Greyfort Wrote: ------------------------------------------------------- > I think I figured out that there was no Jesus > before I thought about the fact that he wasn't > coming again. I didn't think he'd ever actually > come into existence in the first place.
Ditto. Despite being raised with the mormon "Jesus is coming back any day now, store food and get ready to walk to Missouri!" thing, the "second coming" wasn't really a concern for me. Once I began to objectively and honestly assess the claimed evidence that "Jesus" had actually lived, and found it all worthless, even less so.
my wife at the time actually believed that Jesus was coming back with the Y2k thing.
I know, that sounds really funny, being around some one who really really actually does that Jesus is coming back and that He is going to show up at a set time.
I know, from first hand experience that it is not funny at all. Living through that kind of thing is a life changing in its own right. If nothing else, it dramatically points how most "believers" really do not believe very much at all in contrast, and that they are just passing the time of their mortal sojourn by indulging myth until their life is over.

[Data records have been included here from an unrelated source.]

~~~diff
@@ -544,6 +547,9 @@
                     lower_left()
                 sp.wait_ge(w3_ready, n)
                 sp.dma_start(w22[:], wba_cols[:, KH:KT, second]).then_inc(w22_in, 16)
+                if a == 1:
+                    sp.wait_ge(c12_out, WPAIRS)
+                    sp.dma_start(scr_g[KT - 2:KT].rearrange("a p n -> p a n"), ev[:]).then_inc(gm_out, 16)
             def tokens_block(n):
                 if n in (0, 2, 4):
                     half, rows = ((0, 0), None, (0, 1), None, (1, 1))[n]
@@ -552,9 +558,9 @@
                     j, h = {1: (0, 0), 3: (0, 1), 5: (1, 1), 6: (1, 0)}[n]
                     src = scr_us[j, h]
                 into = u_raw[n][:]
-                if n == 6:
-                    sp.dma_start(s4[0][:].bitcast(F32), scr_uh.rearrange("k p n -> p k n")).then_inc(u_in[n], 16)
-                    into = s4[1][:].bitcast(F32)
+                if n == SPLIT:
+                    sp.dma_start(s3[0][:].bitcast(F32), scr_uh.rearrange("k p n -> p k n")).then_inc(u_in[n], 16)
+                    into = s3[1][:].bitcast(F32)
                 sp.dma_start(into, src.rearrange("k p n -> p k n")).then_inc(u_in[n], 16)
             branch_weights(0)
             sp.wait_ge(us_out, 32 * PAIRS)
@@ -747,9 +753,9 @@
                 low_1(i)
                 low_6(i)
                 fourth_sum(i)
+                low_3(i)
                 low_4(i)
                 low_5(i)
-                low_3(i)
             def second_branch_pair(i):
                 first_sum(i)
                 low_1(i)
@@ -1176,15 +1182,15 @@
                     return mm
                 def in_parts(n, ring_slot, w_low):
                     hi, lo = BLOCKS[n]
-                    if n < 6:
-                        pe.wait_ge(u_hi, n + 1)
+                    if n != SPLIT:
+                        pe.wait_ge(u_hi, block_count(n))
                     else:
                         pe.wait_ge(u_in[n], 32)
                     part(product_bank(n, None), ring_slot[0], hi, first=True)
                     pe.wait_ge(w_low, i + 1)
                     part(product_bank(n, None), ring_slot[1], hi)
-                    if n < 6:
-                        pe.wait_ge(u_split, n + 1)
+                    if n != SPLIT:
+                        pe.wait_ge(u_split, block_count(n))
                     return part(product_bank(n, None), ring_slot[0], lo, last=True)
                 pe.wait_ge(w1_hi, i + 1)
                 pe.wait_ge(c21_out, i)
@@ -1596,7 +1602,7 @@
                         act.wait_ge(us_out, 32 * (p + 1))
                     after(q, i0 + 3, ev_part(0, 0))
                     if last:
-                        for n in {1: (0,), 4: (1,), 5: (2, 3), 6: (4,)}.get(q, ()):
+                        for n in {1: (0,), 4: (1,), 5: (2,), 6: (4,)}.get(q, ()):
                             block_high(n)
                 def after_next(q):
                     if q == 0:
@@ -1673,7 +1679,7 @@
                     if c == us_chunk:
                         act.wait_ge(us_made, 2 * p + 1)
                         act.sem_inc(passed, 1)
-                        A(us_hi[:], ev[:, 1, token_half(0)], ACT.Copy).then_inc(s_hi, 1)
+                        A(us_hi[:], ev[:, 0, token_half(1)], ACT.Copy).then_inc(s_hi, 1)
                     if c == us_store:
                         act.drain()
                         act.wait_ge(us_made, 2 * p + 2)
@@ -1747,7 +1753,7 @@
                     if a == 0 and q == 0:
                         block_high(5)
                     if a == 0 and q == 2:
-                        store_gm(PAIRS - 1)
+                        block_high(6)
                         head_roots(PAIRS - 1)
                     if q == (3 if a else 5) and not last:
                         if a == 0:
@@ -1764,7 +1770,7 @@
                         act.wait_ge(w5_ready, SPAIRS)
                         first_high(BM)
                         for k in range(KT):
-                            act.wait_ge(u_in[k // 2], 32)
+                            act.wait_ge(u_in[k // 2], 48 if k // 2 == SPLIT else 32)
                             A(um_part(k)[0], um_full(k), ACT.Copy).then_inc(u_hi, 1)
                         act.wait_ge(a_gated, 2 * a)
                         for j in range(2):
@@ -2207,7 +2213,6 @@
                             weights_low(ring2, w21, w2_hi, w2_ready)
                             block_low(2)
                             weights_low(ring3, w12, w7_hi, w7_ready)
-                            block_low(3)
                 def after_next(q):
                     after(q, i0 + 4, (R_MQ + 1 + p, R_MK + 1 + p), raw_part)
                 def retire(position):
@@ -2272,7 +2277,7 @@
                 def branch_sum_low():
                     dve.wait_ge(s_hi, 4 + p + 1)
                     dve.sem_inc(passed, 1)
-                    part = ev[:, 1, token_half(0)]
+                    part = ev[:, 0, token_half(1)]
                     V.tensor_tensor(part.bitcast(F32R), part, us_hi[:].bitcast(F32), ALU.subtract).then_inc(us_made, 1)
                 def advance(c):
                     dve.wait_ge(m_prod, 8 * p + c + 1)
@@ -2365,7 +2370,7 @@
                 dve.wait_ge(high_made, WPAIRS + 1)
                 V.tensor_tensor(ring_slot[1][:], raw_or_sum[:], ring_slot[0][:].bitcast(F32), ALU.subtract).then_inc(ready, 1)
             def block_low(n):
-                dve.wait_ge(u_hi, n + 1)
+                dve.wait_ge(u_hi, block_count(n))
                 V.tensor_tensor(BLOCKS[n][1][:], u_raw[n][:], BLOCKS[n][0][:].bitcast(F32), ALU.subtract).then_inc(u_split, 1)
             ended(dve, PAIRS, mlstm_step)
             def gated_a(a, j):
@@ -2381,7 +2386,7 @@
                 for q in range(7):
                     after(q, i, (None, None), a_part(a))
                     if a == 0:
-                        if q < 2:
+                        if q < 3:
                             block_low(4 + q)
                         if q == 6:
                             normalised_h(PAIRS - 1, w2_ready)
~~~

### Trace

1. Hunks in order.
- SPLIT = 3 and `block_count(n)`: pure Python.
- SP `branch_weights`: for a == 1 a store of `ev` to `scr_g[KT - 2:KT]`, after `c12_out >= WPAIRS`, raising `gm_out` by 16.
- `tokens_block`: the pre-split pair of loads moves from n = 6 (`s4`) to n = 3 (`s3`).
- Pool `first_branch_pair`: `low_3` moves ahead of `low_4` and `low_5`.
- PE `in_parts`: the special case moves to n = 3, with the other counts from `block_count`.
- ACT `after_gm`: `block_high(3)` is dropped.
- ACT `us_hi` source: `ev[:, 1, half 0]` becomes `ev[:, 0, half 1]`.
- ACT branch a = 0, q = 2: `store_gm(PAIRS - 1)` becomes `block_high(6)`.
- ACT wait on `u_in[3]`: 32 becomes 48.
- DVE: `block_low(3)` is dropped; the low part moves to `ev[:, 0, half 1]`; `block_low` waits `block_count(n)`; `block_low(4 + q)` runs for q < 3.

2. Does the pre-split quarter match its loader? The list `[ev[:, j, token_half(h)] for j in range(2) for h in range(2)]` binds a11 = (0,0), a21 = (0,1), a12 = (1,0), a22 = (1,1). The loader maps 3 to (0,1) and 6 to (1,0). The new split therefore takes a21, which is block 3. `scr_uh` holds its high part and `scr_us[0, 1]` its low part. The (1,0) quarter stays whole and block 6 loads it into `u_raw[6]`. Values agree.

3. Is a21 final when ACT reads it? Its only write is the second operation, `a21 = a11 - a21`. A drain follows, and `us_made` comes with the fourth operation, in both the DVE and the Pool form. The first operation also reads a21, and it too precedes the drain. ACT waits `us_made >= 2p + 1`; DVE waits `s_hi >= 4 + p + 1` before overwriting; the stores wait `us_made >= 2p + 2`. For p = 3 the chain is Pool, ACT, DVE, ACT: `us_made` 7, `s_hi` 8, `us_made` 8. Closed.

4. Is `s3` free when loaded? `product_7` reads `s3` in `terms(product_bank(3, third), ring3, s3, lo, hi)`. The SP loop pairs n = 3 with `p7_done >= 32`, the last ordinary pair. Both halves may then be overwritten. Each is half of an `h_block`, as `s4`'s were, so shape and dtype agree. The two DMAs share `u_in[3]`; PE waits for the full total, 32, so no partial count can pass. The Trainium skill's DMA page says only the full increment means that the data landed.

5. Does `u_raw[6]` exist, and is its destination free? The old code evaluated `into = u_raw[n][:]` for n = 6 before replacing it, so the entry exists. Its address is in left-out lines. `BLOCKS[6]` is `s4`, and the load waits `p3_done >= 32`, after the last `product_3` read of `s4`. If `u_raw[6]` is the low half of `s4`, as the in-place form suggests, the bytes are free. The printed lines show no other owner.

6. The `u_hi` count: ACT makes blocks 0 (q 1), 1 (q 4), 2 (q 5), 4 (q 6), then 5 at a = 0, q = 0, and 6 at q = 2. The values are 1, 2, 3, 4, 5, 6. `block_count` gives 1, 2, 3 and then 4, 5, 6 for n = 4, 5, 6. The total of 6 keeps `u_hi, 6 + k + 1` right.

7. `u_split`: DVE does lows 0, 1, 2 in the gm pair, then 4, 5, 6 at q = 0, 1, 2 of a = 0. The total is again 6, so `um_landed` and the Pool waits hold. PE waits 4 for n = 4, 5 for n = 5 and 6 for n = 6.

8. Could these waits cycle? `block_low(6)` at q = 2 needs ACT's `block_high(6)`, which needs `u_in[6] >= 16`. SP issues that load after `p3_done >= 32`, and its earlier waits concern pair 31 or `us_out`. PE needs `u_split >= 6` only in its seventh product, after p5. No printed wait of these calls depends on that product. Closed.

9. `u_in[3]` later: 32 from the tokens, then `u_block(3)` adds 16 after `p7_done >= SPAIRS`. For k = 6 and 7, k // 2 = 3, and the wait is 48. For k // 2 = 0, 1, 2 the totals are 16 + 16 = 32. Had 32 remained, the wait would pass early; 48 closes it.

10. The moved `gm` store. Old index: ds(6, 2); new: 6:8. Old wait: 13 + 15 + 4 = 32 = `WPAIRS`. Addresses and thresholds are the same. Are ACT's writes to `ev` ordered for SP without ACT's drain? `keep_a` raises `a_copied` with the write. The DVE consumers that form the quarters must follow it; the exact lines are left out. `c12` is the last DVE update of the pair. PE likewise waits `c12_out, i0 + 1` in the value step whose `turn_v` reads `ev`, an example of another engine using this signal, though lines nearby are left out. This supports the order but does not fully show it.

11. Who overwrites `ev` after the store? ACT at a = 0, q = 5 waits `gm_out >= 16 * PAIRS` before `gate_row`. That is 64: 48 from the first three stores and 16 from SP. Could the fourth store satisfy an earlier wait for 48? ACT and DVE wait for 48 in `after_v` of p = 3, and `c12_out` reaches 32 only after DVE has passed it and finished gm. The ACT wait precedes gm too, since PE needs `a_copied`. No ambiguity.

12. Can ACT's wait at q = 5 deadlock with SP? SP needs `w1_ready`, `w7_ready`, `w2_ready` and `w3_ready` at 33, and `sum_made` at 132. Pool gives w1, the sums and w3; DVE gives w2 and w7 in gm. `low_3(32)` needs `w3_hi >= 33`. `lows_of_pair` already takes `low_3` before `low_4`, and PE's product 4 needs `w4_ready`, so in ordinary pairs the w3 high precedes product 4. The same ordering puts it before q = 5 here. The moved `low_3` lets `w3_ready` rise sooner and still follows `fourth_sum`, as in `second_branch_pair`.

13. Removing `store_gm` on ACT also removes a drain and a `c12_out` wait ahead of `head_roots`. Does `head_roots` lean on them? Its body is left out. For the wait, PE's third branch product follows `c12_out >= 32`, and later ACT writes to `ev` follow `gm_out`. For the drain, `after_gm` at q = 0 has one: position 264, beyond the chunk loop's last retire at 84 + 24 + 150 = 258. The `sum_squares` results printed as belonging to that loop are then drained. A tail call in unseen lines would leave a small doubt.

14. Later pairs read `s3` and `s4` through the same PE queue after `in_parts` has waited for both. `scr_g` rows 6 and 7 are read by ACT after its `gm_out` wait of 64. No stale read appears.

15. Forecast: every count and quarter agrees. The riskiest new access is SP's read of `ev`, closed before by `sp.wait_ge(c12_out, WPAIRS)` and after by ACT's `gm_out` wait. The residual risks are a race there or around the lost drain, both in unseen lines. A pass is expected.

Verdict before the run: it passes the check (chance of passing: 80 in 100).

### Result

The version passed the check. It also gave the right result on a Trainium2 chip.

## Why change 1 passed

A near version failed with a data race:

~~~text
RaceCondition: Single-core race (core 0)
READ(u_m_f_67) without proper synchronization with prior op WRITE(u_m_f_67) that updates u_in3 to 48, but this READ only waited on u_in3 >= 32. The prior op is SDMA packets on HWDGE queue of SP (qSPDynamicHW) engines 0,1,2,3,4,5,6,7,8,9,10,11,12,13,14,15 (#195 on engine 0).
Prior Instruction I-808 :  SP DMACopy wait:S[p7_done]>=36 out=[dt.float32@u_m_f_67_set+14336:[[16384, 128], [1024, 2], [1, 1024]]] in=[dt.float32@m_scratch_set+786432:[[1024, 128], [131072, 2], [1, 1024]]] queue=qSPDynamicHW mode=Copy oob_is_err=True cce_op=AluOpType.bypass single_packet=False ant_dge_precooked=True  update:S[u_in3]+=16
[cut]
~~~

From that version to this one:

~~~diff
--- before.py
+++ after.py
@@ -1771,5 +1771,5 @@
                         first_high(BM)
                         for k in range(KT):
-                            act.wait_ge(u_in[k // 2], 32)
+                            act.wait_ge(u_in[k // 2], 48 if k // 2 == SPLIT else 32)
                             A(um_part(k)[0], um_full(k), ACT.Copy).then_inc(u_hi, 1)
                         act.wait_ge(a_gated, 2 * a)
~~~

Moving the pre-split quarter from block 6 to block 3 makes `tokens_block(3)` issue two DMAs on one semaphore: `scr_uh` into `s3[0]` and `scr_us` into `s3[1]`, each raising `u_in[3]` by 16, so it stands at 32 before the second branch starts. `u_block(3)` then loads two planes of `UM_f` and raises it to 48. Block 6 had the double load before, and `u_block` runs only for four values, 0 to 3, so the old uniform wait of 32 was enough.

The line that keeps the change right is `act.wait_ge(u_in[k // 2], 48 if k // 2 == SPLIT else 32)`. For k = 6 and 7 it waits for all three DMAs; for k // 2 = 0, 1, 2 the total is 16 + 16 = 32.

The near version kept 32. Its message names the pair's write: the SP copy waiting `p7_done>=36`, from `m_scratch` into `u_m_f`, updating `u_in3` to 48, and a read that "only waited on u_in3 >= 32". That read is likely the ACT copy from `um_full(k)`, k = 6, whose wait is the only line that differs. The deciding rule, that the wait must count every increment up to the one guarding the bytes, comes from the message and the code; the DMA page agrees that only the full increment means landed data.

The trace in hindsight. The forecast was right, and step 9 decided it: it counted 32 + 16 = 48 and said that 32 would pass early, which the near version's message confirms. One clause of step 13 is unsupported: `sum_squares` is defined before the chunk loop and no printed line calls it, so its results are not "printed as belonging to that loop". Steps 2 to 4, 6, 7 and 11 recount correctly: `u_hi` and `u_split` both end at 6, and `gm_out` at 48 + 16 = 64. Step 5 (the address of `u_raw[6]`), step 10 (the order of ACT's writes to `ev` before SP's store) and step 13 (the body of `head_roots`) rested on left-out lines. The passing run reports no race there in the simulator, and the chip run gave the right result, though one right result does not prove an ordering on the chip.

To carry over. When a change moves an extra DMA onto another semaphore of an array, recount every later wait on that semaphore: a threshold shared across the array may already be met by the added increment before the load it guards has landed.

I can't say that as a child that I had people around me emphasizing that Jesus was going to come again at some point. But when I began to read New Testament books in their entirety, I of course encountered quite a few statements indicating that Jesus would return. But I also noticed that the context of most of these statements was that the writers of the New Testament largely believed that the second coming of Jesus was going to happen in their lifetimes. That obviously didn't happen. So I felt no pressure to seriously entertain the idea that he might come back, say, two or three thousand years later. If I had been raised Mormon and been taught that he was coming back, perhaps soon, maybe I would have had to learn to cope with the realization that it probably wasn't going to happen. But in my case, there was really nothing to have to learn to cope with.
When I was born the Church president wore a beard. I remember my father, who was our Aaronic Priesthood teacher, telling us that he probably wouldn't live to see Jesus's second coming but that us kids would for sure.
Now I just tell people, "Jesus will not return during your lifetime . . . or anyone else's."